As it turns out, not only did he suffer from cardiovascular disease, but according to some reports, he was diabetic, an illness which is notorious for causing personality changes as well as potentially serious physical disability.
Thus, it makes me angry that the treatment Tim Russert received, the conventional “solutions” to his very common illnesses, was so ineffective, perhaps hastening his death and certainly impacting his quality of life.
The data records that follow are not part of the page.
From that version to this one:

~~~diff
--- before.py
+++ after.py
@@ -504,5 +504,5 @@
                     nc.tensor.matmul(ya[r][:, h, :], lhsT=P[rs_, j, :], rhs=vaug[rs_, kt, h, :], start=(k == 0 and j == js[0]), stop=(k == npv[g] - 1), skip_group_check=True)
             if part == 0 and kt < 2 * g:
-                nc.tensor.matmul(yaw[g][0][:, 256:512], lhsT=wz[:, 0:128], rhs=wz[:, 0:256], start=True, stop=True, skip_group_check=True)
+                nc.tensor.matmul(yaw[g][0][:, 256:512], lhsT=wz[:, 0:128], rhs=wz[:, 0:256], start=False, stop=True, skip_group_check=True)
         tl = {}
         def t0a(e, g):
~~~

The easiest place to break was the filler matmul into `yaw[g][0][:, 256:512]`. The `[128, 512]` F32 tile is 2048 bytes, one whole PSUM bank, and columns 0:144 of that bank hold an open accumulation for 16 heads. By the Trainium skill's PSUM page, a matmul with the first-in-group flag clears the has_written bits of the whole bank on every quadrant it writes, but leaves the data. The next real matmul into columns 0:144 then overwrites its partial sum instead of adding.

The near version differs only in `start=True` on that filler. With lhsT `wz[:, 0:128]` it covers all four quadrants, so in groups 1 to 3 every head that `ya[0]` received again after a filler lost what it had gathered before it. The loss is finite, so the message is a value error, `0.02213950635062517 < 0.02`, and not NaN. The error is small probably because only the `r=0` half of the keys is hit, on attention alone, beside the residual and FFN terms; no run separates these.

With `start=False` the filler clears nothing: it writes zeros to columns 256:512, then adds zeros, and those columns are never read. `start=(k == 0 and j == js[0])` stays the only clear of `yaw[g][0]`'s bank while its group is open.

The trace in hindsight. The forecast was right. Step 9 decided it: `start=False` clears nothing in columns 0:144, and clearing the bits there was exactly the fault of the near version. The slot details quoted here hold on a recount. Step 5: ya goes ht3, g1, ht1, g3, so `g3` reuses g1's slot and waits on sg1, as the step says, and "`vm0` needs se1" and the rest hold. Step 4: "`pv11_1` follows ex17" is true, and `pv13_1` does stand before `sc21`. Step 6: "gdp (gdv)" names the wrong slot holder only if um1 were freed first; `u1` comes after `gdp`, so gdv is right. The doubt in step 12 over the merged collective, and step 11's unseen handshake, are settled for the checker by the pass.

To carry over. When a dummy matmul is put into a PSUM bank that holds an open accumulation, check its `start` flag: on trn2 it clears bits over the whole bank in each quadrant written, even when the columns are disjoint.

As a result, the public, and more importantly, his family and friends, have been deprived of his presence.
I hope the media gets that particular message.

Um, Ah

It’s considered bad form to pepper a speech with um’s and ah’s. Then, where did the recent annoying practice of sprinkling these noises into written essays and articles come from?
I’m especially fascinated by the fact that male writers seem to be using this device, even though it reads more like baby talk than sophisticated repartee.
Consider this excerpt from a piece about the Tony awards by Time’s James Poniewozik:
Don’t get me wrong: I enjoy a good August: Osage County joke as good as the next guy who’s, um never seen the play
Given, Mr. Poniewozik is not writing about manly stuff like war or sports, but I still find this unseemly.

First Cicadas

After a couple of days of rain, and warm-to-hot weather expected this weekend, the first cicadas are emerging in my yard.
Scully, my neighbor’s dog, is very good at spotting them. They are rotund, about an inch and a half long, and about the ugliest bug you can imagine.
I spotted about a dozen burrows 4-5 inches deep.
Nothing to be done about them, I guess.

Blowing the Lid Off the Myth of the Underpaid Public Servant

The latest issue of Commonwealth reports that the average teacher salary in the city of Boston is over $71,000 a year.
That’s $71,000 a year for a part-time job – this doesn’t take into account earnings during the summer, for example.
And check out this article by Janice Revell, Money Magazine senior writer, who reports on the city of Vallejo, California’s decision to declare bankruptcy as a result of its staggering public pension debt.
As Ms. Revell reports, Massachusetts is one of the three highest profile examples of similar problems, South Carolina and Pennsylvania being the other two.